Комод треснул при первой же встрече с каменными ступеньками, и так как Антонсен, высунув голову из окна, увидел голый череп Андреаса, а это он сделал, когда снял оконную раму с петель и осторожно прислонил к стене спальни, вот тогда он понял, что они спятили. «Странно было, ни с того ни с сего стать ненормальным, — пояснил он. — Но мне понравилось. И настроение было хорошее. Правда, я понял, что нужно немедленно кончать с погромом».
Ясно было, что заканчивать нужно было не потому, что хотелось, а потому, что все походило на какой-то дурман, явно от выдержанной крепкой водки.
Но они зашли слишком далеко, нечего было и думать, чтобы остановиться. Никто из них уже не знал и не понимал, что Коре Ивар Толлерюд и его родственники до него собрали несметные земные богатства, которые исчислялись гульденами, фунтами и злотыми, немецкими марками и турецкими деньгами, названия которых Салве не знал. «Салве был без понятия, что среди нас жила семья скопидомов, у которой куры деньги не клюют».
Андерс Рона не знал, что дно комода имело два отделения, и в одном из них, как думала семья Толлерюда, хранились драгоценные камни — зеленые, синие и красные камни, на самом деле оказавшиеся обычным хламом. Камешки не имели цены, дешевая имитация богатства, которое семейство Толлерюда накапливало, отбирая все, что можно, у подвыпивших матросов, которым нечем было платить за выпивку.
Паника, потому что речь шла действительно о панике, не утихла, когда задул ветер с суши; из-за пожара на вересковой пустоши, ветер тоже словно взбесился, взвихрил бумажные ассигнации и развеял их над садом. «Признаюсь, зрелище было еще то, — сказал Салве два дня спустя. — Я стоял в спальне Коре Толлерюда; выбрасывал вещи из окна после того, как высадил раму, а подо мной, на четвереньках, ползал наш скромняга Андерс Рона и сгребал в кучу богатства семейства Толлерюд. Он собирал ассигнации, словно бруснику, его зад только и мелькал перед глазами. Если ты не понимаешь, какие странные чувства во мне пробудились, то я тут ни при чем», — пояснил он ленсману, который чесал в затылке, когда не делал записи в протоколе.

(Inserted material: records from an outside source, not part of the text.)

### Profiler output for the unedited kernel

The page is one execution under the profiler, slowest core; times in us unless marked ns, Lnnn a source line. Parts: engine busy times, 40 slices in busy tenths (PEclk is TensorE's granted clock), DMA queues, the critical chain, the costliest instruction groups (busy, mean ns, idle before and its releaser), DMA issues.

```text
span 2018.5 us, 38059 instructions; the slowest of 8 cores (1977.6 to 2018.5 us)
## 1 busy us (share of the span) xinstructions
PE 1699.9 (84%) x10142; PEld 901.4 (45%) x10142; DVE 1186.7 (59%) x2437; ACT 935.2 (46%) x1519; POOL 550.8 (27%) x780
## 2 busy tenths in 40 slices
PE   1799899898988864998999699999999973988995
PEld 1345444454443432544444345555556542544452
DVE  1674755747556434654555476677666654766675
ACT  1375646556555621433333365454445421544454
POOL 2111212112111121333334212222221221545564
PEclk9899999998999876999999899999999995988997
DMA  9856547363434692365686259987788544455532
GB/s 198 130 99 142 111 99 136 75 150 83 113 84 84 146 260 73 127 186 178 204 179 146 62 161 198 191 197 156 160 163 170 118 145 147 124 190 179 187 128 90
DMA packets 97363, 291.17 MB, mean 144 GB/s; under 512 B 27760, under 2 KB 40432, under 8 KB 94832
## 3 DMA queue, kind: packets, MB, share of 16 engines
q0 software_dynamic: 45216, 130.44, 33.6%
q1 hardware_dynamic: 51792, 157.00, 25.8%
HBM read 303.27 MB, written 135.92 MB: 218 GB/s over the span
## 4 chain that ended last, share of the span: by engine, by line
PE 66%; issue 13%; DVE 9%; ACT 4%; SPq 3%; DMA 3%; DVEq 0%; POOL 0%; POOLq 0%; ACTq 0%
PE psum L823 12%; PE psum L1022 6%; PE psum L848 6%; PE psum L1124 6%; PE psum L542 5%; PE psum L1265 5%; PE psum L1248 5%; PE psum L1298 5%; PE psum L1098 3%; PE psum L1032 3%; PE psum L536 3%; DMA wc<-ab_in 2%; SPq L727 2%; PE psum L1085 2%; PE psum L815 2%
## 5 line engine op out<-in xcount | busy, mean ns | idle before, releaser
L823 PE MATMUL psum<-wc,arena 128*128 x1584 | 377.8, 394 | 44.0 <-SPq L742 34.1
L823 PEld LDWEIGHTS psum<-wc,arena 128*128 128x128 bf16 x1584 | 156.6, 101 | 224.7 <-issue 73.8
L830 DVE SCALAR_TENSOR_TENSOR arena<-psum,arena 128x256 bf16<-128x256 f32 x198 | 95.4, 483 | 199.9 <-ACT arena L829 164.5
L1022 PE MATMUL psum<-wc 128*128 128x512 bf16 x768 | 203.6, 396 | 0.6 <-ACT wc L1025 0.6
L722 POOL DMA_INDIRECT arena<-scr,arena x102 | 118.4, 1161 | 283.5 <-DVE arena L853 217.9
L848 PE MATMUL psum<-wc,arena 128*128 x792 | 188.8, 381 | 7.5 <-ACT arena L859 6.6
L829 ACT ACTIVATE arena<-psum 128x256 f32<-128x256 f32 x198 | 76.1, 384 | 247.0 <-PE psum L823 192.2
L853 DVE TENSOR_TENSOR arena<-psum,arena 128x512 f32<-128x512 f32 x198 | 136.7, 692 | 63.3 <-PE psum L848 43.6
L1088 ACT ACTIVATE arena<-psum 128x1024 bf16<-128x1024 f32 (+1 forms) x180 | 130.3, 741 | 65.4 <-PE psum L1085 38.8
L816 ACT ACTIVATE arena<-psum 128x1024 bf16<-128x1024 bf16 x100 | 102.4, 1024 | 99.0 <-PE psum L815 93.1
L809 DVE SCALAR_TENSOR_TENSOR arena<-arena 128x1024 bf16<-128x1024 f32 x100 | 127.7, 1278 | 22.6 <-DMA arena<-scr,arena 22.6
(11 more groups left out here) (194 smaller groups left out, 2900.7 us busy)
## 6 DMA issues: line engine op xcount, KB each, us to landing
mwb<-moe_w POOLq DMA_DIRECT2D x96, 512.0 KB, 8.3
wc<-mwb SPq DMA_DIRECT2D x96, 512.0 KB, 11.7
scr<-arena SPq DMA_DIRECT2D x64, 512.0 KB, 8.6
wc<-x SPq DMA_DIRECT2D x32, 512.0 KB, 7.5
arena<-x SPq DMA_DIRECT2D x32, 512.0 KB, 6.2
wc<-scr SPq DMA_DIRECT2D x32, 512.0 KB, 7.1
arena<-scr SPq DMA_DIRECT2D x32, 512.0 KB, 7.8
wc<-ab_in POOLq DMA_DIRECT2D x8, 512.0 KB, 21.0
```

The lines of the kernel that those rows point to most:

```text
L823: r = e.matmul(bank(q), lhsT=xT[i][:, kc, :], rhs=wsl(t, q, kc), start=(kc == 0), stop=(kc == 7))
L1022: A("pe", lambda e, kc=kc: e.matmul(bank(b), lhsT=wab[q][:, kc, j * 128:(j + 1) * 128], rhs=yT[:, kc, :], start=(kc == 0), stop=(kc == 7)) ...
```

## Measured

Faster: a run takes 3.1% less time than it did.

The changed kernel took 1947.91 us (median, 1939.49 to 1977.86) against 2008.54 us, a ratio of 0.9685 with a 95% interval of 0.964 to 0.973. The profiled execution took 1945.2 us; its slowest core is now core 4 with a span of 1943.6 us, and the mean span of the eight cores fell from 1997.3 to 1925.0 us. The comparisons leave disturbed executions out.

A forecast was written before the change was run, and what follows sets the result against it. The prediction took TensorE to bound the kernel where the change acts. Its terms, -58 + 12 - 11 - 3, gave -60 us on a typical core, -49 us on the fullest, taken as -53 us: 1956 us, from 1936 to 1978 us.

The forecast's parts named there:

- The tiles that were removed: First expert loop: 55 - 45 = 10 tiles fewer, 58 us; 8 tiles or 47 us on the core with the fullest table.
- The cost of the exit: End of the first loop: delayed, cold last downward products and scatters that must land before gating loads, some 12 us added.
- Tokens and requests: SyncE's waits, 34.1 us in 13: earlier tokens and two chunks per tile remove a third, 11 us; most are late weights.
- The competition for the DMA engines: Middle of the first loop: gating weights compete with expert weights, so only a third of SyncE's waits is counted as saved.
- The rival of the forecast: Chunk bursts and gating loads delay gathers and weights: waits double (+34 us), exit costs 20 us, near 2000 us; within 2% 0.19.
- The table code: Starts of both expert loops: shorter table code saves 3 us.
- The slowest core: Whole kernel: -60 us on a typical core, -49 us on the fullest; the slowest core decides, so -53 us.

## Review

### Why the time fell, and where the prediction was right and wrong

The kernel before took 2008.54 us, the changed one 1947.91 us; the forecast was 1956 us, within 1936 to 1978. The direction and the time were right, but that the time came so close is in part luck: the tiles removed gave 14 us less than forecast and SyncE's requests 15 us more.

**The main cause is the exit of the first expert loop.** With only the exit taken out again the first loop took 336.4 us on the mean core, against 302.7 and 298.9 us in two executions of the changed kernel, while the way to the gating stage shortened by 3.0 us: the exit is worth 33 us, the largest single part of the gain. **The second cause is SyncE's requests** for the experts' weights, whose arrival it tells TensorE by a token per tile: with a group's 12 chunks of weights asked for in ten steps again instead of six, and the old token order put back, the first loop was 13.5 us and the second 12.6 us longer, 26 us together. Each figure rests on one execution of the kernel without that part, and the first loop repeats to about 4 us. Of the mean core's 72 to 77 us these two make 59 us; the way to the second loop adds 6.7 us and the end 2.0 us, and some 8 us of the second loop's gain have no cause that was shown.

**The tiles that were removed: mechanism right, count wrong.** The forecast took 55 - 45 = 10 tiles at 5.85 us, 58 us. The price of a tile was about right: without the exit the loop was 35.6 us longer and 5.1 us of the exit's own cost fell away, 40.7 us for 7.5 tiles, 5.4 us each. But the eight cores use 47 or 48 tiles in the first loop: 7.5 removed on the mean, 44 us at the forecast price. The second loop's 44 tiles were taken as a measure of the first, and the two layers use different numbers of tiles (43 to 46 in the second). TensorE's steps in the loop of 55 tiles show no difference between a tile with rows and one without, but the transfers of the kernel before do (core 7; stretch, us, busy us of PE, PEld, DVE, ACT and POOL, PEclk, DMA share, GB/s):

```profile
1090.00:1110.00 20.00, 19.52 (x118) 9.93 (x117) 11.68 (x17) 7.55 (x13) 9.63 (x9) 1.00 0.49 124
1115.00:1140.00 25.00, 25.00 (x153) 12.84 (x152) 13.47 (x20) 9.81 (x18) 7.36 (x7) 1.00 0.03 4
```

Было половина четвертого пополудни, все еще шел дождь, плотный, мелкий летний дождь, луга стали зеленее, дорожки, посыпанные гравием, от ресторанчика и наверх к пустоши, блестели от влаги, на острове было тихо, и ему почудилось, что они тут одни. Никто из них не говорил, никто не знал, что делать с этими вещами, но Андреас собирал все в маленькие кучки, сортировал предметы, столовые приборы засунул в свой мешок, одеяла и вещи из льна сложил под навес, костюмы, фрак и городскую шляпу Толлерюда накрыл пледом, и когда Салве принялся выбрасывать пустые, необычной формы бутылки, он закричал, что их нужно разбить.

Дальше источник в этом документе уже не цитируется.